4.4 Ask GPT: is the task complete?

evaluate_completion(task_text, confirmation_md, junie_output, git_diff, model):

  1. Builds a strict system prompt saying:
  • You are a strict reviewer.

  • You get: task, confirmation.md, Junie output, git diff.

  • Your job:

  • Decide if all checklist items are satisfied.

  • If not, write Markdown for steps_to_complete_the_task.md.

  • Respond with only JSON of this shape:

    {
        "done": true or false,
        "reason": "...",
        "steps_md": "..."
    }
  1. Creates a payload JSON with:

    • task
    • confirmation_md
    • junie_output
    • git_diff
  2. Sends that payload as a user message and parses the response with json.loads. 4. Returns:

  • done (bool),
  • reason (string),
  • steps_md (Markdown string; empty if done).

Back in the loop, it prints:

print(f"Review: done={done}, reason={reason}")

4.5 Act on GPT’s decision

In the loop:

  • If done is True:

  • Print a success message.

  • Return from main() (exit 0).

  • If done is False and steps_md is empty:

  • Print a failure message (to avoid infinite loops).

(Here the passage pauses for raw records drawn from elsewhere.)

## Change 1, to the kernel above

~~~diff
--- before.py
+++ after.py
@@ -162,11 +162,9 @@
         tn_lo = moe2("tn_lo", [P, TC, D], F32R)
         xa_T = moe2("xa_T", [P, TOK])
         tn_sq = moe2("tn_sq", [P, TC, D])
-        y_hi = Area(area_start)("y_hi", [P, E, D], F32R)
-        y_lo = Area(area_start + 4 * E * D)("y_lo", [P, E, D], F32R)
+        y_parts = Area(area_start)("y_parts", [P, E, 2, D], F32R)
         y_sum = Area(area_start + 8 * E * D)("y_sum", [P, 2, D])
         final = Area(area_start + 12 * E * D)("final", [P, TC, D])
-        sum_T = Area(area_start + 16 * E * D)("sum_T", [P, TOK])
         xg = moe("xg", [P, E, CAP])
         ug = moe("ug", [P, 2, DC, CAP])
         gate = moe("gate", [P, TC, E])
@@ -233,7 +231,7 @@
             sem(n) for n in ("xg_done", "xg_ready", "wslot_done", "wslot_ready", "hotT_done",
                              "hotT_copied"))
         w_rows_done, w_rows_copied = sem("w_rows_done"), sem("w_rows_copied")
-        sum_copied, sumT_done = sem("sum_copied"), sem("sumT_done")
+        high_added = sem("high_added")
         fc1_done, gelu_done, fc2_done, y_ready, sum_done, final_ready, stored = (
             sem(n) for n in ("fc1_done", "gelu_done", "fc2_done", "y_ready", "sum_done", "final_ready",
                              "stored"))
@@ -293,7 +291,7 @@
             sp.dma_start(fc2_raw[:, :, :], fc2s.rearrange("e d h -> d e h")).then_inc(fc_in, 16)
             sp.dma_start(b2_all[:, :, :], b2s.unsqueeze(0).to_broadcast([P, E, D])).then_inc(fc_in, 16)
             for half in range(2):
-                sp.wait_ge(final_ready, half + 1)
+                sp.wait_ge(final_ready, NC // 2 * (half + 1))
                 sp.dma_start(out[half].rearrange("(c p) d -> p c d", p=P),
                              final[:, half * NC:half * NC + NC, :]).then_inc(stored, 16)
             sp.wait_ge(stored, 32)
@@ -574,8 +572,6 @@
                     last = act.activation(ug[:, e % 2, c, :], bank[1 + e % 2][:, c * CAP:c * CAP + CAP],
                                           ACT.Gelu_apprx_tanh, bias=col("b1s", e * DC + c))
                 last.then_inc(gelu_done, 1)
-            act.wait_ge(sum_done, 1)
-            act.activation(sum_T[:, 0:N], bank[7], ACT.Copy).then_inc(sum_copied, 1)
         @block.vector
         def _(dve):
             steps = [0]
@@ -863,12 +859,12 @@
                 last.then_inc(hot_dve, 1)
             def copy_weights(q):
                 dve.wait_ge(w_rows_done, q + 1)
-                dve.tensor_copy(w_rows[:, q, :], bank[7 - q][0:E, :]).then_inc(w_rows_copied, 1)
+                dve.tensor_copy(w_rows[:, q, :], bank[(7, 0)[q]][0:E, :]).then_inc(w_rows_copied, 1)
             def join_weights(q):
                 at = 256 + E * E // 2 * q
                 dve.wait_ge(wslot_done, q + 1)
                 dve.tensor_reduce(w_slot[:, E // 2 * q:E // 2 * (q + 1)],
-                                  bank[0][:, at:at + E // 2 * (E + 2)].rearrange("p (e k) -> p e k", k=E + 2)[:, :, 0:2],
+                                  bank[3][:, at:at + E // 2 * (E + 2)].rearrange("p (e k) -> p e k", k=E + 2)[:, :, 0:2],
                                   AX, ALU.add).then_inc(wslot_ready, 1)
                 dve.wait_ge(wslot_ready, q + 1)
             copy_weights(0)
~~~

  • Return from main() (exit non-zero).

  • If done is False and steps_md has content:

  • Call write_steps_md(steps_md, work_dir):

  • Writes work_dir/steps_to_complete_the_task.md.

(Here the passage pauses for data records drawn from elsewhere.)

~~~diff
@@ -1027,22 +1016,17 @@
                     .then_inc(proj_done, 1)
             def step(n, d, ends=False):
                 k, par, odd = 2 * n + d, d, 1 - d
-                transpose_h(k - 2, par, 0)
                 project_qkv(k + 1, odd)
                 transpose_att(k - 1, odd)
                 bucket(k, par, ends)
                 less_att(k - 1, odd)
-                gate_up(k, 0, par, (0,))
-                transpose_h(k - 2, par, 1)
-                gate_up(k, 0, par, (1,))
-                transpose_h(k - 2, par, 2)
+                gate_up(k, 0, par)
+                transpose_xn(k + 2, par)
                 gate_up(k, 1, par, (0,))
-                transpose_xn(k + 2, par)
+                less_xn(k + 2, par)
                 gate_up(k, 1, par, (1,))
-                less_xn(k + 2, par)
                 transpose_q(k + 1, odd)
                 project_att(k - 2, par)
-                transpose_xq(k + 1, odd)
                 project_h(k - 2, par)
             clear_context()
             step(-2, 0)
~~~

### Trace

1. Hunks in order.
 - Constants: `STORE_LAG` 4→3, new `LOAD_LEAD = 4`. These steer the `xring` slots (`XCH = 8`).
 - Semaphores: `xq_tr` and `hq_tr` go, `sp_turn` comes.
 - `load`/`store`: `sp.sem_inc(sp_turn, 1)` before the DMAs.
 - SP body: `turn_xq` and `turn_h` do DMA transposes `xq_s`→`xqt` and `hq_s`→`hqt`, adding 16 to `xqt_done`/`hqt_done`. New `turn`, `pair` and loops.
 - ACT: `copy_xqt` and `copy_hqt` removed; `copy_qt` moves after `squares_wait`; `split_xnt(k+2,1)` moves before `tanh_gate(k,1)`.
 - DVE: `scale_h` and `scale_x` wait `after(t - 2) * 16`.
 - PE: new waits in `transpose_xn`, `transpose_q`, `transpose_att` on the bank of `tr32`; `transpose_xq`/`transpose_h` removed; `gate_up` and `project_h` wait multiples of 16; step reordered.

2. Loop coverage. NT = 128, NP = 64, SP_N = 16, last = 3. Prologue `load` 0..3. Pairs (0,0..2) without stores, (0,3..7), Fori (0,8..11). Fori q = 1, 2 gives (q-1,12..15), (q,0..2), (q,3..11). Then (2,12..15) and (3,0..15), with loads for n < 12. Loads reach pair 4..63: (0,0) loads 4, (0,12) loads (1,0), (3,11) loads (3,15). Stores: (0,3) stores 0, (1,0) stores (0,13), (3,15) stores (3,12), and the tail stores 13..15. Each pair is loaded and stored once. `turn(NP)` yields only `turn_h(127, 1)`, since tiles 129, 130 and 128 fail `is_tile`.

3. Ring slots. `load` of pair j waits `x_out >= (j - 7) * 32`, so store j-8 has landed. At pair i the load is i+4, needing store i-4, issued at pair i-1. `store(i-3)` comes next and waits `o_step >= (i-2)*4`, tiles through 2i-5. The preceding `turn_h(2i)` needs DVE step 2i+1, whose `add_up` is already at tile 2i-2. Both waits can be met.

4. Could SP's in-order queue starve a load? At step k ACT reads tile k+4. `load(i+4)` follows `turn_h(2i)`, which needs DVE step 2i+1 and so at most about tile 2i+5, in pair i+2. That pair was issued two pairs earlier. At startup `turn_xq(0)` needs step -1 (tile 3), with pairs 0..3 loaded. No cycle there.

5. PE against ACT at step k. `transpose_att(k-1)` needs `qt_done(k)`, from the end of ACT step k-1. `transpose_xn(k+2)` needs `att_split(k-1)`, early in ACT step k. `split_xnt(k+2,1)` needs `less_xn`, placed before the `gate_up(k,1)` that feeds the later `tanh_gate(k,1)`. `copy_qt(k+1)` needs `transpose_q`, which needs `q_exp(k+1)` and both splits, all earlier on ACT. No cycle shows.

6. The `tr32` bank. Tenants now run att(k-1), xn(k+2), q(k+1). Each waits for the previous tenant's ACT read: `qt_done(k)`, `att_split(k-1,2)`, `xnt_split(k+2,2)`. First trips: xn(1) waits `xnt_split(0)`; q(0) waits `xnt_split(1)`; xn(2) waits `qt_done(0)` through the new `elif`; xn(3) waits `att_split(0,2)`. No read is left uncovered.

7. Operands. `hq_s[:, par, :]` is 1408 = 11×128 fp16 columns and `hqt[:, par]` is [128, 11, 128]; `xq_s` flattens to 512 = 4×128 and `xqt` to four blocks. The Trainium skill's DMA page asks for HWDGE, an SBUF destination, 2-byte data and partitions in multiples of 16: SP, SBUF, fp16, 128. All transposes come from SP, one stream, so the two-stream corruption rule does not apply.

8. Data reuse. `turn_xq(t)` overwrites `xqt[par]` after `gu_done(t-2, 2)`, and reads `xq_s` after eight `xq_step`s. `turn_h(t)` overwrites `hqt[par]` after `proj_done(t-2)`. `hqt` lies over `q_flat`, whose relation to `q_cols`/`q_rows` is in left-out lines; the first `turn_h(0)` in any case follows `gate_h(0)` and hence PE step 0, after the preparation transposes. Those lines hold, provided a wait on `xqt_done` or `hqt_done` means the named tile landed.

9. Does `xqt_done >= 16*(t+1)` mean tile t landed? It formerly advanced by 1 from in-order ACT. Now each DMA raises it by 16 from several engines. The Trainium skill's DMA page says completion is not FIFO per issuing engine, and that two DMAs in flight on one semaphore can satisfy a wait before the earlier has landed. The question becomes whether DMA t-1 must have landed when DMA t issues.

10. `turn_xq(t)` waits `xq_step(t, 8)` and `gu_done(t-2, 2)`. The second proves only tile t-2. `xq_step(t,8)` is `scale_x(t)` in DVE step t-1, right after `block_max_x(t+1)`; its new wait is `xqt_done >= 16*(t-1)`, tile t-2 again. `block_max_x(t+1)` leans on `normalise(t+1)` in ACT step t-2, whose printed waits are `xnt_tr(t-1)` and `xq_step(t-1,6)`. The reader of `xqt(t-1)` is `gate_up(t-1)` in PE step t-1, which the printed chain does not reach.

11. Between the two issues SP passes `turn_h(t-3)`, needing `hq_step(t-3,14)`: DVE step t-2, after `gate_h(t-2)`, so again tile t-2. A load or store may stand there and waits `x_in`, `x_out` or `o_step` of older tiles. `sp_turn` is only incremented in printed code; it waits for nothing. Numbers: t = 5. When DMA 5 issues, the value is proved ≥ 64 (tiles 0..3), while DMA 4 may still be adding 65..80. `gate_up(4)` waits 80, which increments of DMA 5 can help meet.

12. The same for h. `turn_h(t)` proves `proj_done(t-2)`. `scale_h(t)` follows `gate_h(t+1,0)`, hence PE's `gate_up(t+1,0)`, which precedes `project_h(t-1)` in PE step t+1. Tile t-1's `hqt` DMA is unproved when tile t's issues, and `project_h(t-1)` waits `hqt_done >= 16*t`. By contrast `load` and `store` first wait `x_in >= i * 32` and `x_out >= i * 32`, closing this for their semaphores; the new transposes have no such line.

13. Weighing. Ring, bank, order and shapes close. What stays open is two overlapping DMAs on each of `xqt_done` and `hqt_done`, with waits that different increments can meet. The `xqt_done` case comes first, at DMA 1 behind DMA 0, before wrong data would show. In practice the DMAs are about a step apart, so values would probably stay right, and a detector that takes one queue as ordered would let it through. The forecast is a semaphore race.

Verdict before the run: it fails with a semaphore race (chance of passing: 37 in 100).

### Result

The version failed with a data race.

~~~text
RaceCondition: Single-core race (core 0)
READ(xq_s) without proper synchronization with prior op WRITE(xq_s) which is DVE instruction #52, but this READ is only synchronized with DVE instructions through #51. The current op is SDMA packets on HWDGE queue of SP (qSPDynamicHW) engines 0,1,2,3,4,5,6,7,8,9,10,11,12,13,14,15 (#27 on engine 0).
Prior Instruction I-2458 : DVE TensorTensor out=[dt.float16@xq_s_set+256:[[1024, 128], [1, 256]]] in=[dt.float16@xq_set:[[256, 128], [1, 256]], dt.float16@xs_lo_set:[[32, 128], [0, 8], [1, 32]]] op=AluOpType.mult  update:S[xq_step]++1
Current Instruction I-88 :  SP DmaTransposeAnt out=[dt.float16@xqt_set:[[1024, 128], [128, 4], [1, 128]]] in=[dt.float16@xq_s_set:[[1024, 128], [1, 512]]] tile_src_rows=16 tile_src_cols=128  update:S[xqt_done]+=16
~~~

  • Next iteration will use this file to instruct Junie.

This is your feedback loop:

  • Junie changes repo → GPT inspects diff vs acceptance criteria → GPT writes remaining steps → Junie tries again.

5. Stop after max iterations

If the for loop finishes without returning:

  • It prints:
Reached max iterations without completion. Check the repo and markdown files manually.
  • Then exits (implicitly via fall-through).

So you always end in exactly one of these states:

  1. ✅ GPT thinks the task is complete.
  2. ❌ Not complete, but GPT couldn’t give steps.
  3. ⏱️ Hit the max-iteration limit.